Modern Love

Written and directed by David J. Collyer
Lion & Unicorn Theatre
(2010)

Publicity photo

'Tonight a dickhead saved my life,' thinks Emily of the battered hero who threw himself on top of her after she leapt of a tube train and trapped her foot between the doors. Dragged along the platform but eventually free they go off for a drink and one thing leads to another.

This is no rose-tinted view of modern love. A newspaper reports a thank-you kiss as budding romance and that helps propels things into an affair. On stage throughout, each of the twenty-something couple gives us their own take on its development, directly to the audience, leading into acting out particular scenes in which they also play all minor characters such as Emily's original boyfriend and the bitch of a journalist who spices up the rescue.

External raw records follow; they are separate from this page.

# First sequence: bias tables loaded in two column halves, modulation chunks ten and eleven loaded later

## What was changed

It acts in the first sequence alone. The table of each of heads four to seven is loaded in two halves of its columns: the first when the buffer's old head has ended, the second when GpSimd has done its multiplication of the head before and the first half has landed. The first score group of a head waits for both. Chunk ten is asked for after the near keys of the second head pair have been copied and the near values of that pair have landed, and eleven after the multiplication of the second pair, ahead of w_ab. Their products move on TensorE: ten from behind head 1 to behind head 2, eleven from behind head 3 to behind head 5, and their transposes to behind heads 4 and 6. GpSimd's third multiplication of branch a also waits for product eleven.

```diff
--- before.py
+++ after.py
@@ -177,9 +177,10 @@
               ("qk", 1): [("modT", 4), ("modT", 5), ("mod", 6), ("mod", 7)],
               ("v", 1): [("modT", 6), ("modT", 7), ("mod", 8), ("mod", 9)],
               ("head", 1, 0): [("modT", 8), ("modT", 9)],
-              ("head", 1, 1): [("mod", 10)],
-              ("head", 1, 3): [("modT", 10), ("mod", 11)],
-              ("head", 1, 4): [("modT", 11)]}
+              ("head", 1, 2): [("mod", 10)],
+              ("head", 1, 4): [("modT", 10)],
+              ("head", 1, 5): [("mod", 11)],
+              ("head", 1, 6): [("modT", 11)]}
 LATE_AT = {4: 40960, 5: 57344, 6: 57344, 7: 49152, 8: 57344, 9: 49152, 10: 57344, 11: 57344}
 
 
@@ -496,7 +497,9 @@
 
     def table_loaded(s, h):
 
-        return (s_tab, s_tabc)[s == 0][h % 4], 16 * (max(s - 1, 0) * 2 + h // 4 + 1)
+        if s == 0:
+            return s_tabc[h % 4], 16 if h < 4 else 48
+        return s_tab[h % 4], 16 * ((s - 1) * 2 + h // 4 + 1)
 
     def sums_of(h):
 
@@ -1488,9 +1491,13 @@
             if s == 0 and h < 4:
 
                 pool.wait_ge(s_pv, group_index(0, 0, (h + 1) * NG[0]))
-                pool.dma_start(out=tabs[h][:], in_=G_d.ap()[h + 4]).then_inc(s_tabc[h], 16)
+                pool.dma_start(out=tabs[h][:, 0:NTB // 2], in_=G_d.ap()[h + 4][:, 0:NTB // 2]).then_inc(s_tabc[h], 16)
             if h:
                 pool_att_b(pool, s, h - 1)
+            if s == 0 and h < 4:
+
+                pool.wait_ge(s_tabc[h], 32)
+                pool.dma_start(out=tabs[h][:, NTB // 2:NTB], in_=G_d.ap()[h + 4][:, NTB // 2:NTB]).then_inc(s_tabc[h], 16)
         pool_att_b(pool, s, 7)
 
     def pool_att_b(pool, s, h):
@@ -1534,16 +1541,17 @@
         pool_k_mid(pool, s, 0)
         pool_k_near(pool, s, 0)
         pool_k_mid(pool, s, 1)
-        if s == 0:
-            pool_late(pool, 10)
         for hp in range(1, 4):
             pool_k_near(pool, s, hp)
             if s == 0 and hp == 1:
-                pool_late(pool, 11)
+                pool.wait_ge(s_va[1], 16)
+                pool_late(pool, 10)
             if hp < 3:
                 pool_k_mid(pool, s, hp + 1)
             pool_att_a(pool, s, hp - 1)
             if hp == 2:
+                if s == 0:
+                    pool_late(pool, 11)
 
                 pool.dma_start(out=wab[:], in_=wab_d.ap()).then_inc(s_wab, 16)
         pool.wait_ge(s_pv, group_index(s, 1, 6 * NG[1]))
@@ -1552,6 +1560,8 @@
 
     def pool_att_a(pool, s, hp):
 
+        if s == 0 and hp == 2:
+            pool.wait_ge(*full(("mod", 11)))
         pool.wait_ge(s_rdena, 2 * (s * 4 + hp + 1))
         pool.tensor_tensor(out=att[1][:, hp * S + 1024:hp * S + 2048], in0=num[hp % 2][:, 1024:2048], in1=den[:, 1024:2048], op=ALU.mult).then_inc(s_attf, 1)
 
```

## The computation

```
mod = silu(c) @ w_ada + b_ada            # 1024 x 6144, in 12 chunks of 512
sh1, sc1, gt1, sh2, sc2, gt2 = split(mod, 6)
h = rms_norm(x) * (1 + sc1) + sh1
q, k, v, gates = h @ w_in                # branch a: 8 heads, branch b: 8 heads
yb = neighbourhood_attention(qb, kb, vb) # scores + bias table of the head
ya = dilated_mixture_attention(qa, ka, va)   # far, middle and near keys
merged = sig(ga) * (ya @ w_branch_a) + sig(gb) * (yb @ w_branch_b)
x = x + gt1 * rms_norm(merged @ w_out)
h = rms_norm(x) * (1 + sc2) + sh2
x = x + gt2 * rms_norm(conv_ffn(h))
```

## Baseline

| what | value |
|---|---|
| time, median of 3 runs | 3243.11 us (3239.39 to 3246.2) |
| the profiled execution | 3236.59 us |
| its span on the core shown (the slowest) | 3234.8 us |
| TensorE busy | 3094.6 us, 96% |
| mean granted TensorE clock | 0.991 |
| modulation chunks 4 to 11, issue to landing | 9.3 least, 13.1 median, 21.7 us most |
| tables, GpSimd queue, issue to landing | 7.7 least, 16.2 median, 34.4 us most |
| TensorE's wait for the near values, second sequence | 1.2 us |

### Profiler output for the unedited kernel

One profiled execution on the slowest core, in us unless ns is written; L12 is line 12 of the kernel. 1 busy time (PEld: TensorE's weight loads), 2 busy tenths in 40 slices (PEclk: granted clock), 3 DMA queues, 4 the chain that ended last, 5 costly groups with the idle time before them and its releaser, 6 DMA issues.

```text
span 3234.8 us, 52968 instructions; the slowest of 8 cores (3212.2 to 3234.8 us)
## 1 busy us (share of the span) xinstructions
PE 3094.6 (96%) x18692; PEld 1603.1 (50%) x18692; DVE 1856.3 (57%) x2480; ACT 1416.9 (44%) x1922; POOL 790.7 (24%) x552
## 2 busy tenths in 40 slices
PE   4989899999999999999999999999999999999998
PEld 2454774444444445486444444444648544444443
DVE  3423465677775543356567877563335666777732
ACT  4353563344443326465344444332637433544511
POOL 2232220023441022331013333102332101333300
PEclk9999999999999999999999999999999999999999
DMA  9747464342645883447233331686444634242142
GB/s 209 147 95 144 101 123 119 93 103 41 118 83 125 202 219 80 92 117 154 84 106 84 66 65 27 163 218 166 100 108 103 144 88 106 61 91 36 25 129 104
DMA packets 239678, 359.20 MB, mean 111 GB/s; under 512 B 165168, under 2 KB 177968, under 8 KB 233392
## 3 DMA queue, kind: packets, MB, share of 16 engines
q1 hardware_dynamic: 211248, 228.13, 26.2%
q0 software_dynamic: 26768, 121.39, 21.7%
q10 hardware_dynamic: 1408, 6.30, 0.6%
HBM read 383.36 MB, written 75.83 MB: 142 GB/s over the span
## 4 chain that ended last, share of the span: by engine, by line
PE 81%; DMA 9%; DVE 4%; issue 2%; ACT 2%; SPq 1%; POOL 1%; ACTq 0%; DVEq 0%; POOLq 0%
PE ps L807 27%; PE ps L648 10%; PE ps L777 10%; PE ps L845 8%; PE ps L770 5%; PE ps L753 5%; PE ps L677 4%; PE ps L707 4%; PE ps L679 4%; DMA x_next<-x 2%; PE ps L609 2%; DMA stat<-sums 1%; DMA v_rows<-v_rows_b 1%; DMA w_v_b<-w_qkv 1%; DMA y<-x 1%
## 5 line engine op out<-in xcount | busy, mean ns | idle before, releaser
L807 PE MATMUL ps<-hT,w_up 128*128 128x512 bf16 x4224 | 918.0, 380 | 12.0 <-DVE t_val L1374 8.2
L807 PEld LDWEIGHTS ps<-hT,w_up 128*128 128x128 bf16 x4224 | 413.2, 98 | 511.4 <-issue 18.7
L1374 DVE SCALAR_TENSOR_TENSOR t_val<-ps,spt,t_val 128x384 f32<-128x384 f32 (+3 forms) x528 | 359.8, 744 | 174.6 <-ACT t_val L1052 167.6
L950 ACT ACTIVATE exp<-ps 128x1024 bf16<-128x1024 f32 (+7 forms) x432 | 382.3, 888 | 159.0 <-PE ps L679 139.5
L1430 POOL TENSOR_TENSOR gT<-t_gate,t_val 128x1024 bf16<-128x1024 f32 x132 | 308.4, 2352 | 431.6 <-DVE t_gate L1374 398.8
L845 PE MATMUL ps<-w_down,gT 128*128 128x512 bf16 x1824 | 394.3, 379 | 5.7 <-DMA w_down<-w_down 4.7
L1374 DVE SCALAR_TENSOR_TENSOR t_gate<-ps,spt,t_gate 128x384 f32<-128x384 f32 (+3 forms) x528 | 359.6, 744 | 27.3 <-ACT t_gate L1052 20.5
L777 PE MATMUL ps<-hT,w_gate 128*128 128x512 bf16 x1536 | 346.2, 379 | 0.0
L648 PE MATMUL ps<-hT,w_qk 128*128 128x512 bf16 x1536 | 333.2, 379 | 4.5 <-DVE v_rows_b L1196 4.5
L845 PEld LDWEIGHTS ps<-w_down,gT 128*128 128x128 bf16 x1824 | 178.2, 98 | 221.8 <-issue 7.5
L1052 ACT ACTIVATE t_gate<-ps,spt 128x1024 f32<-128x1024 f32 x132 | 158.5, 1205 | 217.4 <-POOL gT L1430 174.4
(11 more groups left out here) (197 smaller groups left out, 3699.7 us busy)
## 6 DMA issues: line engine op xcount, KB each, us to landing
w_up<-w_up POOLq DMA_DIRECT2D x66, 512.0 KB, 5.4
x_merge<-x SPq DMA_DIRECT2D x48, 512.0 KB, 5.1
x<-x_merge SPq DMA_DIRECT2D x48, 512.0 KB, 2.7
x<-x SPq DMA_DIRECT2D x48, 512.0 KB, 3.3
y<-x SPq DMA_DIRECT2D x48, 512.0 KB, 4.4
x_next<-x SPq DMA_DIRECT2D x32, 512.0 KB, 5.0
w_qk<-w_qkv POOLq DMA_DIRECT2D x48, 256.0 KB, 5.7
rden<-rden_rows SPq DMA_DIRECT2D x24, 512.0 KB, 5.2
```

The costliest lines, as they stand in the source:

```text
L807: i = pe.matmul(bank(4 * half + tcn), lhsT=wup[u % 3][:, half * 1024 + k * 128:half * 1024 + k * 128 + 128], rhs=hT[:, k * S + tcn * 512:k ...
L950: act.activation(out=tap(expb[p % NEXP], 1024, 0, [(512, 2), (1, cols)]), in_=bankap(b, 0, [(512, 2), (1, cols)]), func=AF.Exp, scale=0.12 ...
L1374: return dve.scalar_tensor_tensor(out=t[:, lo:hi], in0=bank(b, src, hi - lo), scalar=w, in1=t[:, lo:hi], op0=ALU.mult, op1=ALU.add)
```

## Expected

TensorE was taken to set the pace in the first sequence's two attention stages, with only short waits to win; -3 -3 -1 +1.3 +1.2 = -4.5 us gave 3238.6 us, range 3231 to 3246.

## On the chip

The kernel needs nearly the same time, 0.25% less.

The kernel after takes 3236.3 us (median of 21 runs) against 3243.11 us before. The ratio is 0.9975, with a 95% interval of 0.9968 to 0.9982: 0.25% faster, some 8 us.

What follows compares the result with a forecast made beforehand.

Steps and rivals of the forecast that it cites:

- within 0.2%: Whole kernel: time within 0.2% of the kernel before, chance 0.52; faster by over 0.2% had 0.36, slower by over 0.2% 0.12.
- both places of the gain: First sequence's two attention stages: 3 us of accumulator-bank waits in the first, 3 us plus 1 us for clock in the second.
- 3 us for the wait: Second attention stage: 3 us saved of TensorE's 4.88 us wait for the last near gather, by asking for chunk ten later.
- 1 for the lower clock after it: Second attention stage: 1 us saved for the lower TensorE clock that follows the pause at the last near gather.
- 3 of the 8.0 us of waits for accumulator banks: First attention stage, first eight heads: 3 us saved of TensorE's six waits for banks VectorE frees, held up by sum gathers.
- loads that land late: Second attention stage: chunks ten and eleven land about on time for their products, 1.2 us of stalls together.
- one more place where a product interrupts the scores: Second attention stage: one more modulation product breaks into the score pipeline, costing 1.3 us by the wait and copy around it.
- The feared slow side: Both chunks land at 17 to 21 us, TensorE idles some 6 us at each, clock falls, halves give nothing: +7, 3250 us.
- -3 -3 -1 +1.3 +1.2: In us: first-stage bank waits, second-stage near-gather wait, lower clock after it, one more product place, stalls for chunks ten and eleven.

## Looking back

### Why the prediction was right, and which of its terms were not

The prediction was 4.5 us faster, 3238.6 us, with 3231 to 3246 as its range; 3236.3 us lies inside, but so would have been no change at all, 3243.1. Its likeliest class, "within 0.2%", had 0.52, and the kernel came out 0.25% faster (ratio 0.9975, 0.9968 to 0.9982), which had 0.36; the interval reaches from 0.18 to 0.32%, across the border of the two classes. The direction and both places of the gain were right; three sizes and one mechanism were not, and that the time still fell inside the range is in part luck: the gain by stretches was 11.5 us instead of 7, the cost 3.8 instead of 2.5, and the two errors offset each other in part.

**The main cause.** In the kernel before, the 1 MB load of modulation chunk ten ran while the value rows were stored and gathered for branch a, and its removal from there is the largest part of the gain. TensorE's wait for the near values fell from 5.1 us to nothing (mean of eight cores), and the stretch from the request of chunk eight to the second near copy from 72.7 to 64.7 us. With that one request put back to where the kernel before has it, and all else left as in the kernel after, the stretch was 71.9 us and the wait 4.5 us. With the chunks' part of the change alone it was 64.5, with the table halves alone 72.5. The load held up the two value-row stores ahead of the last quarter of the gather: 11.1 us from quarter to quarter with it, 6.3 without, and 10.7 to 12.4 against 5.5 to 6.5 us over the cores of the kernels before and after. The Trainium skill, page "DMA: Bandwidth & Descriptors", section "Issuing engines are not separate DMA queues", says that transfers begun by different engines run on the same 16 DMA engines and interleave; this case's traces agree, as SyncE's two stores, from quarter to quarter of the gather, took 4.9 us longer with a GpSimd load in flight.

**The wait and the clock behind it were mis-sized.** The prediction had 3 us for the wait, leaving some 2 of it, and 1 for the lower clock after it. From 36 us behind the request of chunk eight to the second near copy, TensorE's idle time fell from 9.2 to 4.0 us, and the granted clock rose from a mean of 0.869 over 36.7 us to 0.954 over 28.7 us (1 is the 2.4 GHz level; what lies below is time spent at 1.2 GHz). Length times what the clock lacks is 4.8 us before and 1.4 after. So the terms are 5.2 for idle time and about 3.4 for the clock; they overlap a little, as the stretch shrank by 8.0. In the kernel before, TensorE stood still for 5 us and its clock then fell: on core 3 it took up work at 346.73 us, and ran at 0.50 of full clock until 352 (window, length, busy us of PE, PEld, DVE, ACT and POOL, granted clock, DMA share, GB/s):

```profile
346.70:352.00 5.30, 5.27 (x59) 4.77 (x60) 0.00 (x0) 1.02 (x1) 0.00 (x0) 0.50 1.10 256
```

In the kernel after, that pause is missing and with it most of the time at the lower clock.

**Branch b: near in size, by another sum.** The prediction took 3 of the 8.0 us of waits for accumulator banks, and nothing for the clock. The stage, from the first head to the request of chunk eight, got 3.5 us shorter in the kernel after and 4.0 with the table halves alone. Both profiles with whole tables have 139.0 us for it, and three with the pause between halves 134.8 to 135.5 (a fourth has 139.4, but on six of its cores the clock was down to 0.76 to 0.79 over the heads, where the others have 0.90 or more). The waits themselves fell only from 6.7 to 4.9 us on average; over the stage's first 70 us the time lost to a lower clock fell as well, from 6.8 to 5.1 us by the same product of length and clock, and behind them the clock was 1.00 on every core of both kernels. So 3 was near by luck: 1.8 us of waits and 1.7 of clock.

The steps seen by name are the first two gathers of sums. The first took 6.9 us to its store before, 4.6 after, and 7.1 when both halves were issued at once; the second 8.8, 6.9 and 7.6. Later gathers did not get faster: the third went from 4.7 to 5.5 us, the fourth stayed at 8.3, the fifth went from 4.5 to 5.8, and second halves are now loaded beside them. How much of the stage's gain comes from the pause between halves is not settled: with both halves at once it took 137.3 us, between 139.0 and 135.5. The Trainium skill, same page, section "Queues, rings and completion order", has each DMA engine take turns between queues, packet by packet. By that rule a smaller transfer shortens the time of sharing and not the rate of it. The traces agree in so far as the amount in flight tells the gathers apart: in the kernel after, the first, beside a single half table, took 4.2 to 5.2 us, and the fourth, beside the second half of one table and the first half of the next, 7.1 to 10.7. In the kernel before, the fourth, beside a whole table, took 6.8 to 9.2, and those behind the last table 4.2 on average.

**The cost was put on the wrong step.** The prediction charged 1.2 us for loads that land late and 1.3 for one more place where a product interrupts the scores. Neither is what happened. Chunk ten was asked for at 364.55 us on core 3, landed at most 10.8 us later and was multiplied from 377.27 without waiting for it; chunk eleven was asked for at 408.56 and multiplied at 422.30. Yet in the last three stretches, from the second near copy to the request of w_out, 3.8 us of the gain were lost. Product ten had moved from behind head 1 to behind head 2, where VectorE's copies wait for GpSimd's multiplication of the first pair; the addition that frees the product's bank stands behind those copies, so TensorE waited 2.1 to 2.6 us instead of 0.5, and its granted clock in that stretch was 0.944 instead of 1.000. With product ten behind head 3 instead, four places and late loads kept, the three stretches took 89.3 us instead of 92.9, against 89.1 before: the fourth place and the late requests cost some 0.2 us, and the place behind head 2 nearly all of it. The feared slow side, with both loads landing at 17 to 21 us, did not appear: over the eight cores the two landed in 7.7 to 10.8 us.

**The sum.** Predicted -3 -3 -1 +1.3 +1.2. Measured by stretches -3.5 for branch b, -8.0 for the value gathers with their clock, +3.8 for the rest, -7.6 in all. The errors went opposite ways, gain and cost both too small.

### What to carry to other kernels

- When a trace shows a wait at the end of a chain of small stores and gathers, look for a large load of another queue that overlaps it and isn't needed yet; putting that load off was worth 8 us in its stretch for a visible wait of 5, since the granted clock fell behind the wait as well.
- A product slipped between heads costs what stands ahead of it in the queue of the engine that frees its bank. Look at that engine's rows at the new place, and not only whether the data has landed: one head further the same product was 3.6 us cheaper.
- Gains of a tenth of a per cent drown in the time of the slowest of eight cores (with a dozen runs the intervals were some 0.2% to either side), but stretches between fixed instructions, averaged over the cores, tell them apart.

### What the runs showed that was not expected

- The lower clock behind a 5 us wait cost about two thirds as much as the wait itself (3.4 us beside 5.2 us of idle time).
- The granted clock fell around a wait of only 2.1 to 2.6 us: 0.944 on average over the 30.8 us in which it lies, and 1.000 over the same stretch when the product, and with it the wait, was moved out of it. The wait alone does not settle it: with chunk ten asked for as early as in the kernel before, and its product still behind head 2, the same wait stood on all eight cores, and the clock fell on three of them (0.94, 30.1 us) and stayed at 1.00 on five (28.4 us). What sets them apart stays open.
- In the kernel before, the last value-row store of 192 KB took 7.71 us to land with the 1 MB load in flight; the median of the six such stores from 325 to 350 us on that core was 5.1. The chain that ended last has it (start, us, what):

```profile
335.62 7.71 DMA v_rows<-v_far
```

Collyer seems to know what he's writing about and gives his characters a lively way of putting things. When Emily ( Gemma Foden) turns up to have dinner with him in a smart black dress Damien (Mostyn James) finds it 'a strange cocktail of lust and intimidation,' while she feels 'love isn't a battlefield but it is sometimes a board room.' As director he makes his actors move around too much. Stillness would make less frequent movement more effective (and might have kept the actors' faces better lit). He should have more confidence in his writing, but this story, like the romance, isn't really going anywhere. It is a slight piece but it seems true to life and is often touchingly funny. When, after not much more than an hour it came rather abruptly to an end I was disappointed - for I was enjoying it.